PROBLEM:
Take every line from the listing below that contains "name".
*** Begin section ***
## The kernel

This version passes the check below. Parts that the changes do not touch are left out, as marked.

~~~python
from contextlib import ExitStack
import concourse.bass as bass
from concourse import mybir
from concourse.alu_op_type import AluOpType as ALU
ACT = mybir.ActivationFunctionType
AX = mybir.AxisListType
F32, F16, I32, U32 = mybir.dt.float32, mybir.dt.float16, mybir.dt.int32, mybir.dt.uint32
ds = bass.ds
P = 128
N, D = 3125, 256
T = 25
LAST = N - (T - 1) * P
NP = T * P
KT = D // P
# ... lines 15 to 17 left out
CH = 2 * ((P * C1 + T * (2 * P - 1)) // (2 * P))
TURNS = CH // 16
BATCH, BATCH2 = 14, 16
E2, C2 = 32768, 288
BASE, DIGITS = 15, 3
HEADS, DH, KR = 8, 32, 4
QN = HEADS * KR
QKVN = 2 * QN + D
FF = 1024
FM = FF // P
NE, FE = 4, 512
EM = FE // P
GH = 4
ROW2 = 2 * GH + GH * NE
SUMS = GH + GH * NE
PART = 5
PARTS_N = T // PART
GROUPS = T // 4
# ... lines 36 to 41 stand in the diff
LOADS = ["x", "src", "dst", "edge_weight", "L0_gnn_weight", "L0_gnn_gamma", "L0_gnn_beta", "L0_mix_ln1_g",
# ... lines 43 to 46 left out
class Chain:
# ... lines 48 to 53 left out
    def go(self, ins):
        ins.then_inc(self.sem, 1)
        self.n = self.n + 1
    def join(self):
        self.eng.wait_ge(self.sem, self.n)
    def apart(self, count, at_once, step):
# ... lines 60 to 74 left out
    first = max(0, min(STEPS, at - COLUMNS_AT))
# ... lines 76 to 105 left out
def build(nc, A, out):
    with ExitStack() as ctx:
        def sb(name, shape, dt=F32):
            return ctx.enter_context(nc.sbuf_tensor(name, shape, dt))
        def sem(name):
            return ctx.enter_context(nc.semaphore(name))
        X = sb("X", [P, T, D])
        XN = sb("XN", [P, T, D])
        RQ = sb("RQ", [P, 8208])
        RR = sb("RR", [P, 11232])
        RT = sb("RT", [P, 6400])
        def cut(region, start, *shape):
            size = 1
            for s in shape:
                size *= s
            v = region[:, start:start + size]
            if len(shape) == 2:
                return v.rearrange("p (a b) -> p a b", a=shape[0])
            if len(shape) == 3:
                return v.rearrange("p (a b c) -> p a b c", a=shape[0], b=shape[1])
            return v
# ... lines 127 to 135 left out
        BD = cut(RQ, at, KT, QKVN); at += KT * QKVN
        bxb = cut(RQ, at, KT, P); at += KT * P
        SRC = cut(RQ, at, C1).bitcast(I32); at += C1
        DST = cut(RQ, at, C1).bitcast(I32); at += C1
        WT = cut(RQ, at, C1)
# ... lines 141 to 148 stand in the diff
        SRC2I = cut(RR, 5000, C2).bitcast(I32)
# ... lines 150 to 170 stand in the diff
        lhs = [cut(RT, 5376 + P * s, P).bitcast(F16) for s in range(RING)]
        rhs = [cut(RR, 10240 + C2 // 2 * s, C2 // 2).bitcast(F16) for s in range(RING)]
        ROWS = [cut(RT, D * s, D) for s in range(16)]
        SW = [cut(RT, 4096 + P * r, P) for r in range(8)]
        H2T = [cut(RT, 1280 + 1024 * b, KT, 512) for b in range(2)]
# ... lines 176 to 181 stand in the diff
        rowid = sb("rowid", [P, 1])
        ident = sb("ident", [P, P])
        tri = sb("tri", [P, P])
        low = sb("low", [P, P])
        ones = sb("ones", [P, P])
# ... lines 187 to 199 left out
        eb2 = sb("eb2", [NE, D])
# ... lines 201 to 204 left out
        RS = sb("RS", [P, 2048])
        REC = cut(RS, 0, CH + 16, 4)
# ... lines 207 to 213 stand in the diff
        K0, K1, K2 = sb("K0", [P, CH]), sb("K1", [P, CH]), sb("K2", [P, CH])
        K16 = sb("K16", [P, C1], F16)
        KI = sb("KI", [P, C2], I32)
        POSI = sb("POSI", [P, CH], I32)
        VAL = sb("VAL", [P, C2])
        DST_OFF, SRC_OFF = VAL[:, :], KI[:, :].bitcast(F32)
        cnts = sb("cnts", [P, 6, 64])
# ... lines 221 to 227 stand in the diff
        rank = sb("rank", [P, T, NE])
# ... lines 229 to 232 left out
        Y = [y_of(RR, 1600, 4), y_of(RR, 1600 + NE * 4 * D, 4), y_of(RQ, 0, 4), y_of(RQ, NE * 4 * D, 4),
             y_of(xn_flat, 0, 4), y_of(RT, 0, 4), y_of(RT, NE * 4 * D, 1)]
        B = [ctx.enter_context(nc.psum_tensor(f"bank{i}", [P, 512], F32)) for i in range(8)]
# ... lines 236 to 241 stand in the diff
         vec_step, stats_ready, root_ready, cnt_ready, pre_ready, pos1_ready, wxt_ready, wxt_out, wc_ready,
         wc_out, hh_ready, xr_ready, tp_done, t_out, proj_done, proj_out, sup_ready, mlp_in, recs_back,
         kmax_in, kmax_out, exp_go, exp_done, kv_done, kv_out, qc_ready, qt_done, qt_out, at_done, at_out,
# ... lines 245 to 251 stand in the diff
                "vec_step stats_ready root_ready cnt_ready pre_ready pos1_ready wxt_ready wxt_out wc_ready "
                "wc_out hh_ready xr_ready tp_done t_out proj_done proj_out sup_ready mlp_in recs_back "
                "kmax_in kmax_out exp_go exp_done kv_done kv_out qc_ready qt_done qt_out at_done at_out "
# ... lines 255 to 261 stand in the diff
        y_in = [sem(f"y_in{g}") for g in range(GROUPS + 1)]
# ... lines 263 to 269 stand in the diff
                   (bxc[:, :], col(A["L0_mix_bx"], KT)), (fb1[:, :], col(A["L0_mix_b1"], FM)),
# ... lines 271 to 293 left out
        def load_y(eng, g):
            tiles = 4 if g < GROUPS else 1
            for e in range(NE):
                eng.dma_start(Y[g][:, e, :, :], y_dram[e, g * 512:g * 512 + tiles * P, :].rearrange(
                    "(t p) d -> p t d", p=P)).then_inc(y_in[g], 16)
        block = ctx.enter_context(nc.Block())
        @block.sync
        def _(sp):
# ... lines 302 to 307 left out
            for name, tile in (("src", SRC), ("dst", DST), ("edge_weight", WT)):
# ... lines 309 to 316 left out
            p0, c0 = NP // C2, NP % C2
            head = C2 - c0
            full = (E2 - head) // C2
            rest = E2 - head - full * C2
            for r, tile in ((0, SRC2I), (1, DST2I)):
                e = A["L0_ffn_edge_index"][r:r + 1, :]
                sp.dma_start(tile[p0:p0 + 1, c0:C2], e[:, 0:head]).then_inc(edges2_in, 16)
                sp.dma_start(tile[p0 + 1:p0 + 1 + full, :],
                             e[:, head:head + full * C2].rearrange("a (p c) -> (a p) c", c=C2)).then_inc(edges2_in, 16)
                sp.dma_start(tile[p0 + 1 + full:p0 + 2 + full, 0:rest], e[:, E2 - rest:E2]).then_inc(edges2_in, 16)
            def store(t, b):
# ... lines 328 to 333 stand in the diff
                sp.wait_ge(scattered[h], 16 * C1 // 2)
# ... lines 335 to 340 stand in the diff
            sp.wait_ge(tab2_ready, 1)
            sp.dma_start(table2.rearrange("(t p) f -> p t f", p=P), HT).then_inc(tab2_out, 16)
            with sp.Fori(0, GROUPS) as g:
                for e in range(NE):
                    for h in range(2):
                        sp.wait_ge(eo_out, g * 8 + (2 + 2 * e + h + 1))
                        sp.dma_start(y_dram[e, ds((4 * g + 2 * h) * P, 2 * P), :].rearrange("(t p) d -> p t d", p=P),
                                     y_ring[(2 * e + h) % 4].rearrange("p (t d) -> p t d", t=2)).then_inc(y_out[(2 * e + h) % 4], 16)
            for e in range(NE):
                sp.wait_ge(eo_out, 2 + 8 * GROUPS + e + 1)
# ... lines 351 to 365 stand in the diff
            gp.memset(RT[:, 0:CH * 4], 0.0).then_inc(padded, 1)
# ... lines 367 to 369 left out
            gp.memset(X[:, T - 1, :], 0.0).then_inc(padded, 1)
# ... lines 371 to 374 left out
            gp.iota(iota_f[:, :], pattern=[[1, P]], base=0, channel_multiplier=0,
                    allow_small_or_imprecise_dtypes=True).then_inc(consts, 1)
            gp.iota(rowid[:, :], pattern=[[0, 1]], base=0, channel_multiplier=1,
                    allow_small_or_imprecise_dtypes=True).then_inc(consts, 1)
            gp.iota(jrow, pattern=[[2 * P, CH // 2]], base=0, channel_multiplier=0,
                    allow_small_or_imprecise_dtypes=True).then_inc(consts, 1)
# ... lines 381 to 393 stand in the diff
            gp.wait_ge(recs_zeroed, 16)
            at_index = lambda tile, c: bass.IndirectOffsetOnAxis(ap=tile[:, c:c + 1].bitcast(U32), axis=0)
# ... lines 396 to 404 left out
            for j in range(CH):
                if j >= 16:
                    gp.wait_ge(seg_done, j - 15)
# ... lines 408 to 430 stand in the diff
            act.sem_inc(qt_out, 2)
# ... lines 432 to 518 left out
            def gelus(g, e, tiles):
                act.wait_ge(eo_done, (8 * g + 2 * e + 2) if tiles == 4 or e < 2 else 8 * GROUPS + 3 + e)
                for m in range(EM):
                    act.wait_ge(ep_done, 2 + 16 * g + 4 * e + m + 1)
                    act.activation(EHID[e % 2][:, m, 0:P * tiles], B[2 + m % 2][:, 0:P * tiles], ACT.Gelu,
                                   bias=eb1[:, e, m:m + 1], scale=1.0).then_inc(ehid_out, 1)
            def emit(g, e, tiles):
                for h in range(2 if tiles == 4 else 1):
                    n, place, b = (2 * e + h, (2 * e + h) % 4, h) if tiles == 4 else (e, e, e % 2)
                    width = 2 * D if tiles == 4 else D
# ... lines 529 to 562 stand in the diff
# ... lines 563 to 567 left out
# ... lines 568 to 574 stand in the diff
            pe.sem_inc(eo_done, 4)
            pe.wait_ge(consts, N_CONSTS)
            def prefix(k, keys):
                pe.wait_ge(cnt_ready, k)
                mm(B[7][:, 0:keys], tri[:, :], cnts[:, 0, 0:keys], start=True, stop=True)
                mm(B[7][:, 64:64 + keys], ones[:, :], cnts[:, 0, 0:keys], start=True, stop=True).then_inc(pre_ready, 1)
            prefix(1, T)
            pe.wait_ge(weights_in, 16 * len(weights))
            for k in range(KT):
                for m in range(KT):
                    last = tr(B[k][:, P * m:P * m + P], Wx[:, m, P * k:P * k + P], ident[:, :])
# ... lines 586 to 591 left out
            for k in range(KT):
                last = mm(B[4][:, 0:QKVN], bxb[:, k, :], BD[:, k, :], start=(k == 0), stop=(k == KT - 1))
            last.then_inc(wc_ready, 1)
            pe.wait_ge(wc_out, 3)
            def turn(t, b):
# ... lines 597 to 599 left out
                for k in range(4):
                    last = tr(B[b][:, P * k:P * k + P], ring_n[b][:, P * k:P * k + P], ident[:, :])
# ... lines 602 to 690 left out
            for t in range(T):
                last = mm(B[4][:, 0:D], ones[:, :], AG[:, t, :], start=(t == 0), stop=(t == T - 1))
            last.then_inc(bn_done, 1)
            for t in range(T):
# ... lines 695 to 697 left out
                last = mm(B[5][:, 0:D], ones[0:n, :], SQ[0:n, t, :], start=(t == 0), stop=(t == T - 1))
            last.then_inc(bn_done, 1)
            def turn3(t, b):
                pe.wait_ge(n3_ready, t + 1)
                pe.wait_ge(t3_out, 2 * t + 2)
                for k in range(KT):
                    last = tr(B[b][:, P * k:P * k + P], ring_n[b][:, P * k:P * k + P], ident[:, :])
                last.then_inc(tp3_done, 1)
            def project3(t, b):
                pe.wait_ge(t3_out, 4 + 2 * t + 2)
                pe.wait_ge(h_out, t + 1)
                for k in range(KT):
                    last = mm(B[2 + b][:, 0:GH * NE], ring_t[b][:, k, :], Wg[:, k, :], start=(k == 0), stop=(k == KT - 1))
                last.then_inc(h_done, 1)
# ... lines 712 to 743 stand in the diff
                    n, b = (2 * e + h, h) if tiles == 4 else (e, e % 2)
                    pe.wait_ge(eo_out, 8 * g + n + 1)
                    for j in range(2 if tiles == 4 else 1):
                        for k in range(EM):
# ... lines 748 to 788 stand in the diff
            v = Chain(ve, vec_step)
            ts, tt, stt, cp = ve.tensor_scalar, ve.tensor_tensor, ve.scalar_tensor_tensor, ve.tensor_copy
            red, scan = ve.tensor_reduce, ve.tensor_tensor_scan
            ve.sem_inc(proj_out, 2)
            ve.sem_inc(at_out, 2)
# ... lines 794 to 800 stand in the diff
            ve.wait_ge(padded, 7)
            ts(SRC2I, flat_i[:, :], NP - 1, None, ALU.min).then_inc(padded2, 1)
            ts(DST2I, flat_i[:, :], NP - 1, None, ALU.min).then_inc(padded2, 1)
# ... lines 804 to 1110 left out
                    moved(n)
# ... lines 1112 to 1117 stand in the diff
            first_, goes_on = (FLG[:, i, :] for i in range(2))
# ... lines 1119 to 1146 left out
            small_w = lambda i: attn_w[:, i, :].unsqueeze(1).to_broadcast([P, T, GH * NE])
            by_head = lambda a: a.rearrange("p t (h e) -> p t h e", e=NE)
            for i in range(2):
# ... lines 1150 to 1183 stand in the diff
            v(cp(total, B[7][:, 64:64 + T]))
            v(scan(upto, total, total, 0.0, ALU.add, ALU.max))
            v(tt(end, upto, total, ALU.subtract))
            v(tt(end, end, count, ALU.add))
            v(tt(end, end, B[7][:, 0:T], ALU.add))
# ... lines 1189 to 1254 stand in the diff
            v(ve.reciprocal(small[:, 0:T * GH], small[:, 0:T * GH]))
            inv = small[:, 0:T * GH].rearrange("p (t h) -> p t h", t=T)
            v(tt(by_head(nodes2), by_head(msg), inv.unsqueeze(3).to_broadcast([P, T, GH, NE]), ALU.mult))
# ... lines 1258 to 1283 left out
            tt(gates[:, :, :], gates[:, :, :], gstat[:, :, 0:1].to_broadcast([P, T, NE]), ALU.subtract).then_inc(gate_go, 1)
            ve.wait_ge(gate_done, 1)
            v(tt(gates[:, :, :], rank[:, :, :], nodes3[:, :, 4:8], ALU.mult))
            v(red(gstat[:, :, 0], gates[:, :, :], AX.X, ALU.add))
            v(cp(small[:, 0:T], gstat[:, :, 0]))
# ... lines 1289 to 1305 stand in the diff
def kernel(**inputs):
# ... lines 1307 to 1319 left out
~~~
*** End section ***
RESPONSE:
        def sb(name, shape, dt=F32):
            return ctx.enter_context(nc.sbuf_tensor(name, shape, dt))
        def sem(name):
            return ctx.enter_context(nc.semaphore(name))
            for name, tile in (("src", SRC), ("dst", DST), ("edge_weight", WT)):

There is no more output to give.